C’est dire la puissance de la chose.

Cet album est le pendant musical du Rose poussière de Jean Jacques Schuhl qui ne sortira quant à lui que seulement trois années plus tard.

Moderniste, de surcroit donc.

Cet analogisme atteint son point culminant lorsque Melmoth chante Les hamburgers des Rolling Stones et le sourire de Marlene Dietrich.

Cet album s’ouvre sur Le voyage d’été, ode au un-doigt-une-touche dégoulinant d’orgue, où Melmoth “étend son regard sur l’été de Tanger”, spleen du voyageur, Burroughs Ginsberg et Kerouac ne sont pas très loin, mais pour lui comme pour eux “Ailleurs est toujours pareil”.

Suit Vous direz que je suis tombé, sorte de “Midnight express” à sa façon ode à la prison en quelque sorte.

Puis arrive enfin le tube ultime: La mort multicolore qui commence juste sur un riff de batterie qui ne peut que nous faire penser au “requiem pour un con” de Gainsbourg, où Melmoth laisse exploser à tout va sa prosodie et ses obsessions tout en chantant comme joue Joe Dallessendro.

Nous ne sommes donc jamais sûrs de savoir s’il chante ou s’il parle. Dashiell crée ici une sorte de Talkover poussé à l’extrême. Bien avant Gainsbourg encore une fois

Arrive Papier à fleurs puis Le blues interminable de la préposée au chalet d’aisance du bureau d’émigration que son nom résume a lui seul. Mary-flora bell enfin, ode a la serial killeuse de 11 ans a peine.
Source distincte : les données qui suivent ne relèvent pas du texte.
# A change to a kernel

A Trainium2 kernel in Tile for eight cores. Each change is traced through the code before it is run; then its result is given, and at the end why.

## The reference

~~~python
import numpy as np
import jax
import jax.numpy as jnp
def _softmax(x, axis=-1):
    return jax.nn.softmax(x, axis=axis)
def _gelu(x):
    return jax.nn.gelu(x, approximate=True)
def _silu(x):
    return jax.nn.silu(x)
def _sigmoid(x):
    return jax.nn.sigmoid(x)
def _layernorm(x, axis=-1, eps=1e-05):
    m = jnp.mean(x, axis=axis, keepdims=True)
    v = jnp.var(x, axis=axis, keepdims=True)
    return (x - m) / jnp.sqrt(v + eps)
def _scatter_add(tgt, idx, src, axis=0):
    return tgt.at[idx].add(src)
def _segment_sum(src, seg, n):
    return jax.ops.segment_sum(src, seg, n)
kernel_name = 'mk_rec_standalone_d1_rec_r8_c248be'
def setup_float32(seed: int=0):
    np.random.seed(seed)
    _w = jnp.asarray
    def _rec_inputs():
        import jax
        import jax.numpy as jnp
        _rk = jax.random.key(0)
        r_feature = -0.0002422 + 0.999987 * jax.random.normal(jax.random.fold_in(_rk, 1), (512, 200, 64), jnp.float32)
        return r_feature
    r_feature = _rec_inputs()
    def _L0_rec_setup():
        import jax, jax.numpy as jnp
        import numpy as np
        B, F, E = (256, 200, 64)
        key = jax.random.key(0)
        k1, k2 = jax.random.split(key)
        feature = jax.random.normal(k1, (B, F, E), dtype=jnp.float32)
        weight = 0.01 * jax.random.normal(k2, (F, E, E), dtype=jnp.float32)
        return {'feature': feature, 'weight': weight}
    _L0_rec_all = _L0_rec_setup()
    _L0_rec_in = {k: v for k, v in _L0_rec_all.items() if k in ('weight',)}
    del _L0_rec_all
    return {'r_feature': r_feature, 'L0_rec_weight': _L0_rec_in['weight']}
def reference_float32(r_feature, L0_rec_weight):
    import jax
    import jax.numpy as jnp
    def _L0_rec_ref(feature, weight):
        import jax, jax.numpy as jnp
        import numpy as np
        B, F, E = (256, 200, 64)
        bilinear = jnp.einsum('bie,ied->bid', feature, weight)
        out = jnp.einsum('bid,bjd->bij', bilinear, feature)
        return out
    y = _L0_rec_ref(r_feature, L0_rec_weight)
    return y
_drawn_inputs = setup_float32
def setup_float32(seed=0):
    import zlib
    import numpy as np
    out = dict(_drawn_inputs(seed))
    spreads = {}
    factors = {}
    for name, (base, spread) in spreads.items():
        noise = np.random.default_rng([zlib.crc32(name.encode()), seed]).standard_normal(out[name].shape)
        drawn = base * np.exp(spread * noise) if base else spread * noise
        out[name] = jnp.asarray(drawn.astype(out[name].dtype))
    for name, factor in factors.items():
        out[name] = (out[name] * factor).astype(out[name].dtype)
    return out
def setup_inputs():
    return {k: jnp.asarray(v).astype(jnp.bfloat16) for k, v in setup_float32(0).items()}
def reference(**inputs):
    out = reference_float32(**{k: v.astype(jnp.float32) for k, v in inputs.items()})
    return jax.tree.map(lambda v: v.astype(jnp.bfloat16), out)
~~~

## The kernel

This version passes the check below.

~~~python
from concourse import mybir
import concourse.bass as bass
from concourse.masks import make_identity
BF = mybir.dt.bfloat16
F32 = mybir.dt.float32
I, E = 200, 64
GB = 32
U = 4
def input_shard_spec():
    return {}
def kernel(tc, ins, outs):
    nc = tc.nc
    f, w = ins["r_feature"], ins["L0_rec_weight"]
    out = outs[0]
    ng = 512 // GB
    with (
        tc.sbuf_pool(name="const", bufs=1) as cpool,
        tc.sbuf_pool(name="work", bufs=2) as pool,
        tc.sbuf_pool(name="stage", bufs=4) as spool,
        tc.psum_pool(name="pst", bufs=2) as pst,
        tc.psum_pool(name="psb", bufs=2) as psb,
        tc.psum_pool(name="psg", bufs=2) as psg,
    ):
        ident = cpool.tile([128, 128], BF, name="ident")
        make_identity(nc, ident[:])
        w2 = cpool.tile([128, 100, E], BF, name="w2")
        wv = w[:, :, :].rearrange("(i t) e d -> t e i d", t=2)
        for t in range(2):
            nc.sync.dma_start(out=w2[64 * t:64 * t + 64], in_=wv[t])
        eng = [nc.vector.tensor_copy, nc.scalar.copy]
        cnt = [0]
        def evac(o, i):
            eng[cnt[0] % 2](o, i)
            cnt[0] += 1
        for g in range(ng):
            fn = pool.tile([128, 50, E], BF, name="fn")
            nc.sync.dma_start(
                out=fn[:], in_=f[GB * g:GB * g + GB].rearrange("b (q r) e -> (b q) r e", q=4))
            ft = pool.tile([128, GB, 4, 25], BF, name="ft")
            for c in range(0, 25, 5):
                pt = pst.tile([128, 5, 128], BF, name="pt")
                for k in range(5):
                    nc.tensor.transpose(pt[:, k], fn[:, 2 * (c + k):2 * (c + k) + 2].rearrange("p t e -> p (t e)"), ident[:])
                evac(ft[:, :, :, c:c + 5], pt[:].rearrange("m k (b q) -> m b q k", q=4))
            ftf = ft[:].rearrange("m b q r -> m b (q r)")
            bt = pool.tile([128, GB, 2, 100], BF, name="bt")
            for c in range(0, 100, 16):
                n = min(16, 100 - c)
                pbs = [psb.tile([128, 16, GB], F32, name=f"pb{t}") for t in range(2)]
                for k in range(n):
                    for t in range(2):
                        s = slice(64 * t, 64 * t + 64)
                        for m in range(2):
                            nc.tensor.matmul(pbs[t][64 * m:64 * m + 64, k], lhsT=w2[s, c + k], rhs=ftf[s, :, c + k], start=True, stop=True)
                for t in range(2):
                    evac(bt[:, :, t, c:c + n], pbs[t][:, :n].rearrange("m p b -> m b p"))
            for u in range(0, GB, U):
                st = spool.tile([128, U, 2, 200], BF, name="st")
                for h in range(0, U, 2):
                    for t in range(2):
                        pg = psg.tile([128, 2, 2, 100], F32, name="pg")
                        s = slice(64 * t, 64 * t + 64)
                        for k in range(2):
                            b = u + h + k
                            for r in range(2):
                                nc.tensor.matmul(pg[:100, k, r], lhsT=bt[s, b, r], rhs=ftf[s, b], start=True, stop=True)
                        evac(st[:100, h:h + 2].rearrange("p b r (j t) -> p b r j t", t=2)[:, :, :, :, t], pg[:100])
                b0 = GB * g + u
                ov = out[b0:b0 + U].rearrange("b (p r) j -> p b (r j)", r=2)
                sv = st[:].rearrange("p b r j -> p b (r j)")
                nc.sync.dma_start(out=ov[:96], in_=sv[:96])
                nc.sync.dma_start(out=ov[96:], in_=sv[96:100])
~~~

Ce 33 tours composé comme un opera rock, sans la vulgarité d’un Tommy des Who qui flirte avec le rock FM, thème aussi bien musical que poétique, car ici c’est bien de poésie qu’il s’agit, qui se recoupe et se rejoigne, s’achève sur Le voyage d’hiver dans un final apocalyptique teinté d’un Free Jazz à la LA Blues des Stooges. Sax a l’appui.

Mais tout cela bien sur, un an avant la parution de Fun House, brulot Stoogien par excellence. Ce qui ne fait que rendre encore une fois la chose on ne peut plus savoureuse et chère au mélomane averti.

La carrière de ce jeune homme, qu’est Melmoth va se poursuivre sous divers pseudonyme. De Dashiell Hedayat à Jack Alain Léger en passant par Paul Smail et bien d’autres.

Mais s’il ne devait en rester qu’un ce serait bien entendue Melmoth et sa devanture des ivresses

6 commentaires

J’ai eu vent de ce type via un papier d’Eudeline et une reprise par le groupe Tanger de “Chrysler Rose”. Et c’est vrai que tout ça (tout ça dont cet article) ça donne envie d’aller creuser ce que le bonhomme a fait, merci donc CVS, toi le spécialiste des dino pré-goth.

Commentaire par sylvain, le Lundi 17 septembre 2007 à 0:41

Salut,
je suis en train de lire un de ses livres…un vrai régal: ca mitraille à tout va, c’est loin du politiquement correct habituel.
“A contre Coran” de Jack-Alain Léger (un de ses pseudo)

Réjouissant.

Commentaire par jm, le Lundi 17 septembre 2007 à 20:13

Comparer Hedayat et Gainsbourg… bullshit

Commentaire par Javier Sandstörm, le Lundi 17 septembre 2007 à 14:21

le style de melmoth pas celui de dashiell plus pompier,le morceau La mort multicolore sur l’album La devanture des ivresses par exemple contient un indeniable analogysme avec le requiem pour un con de serge gainsbourg qu’on le veuille ou non…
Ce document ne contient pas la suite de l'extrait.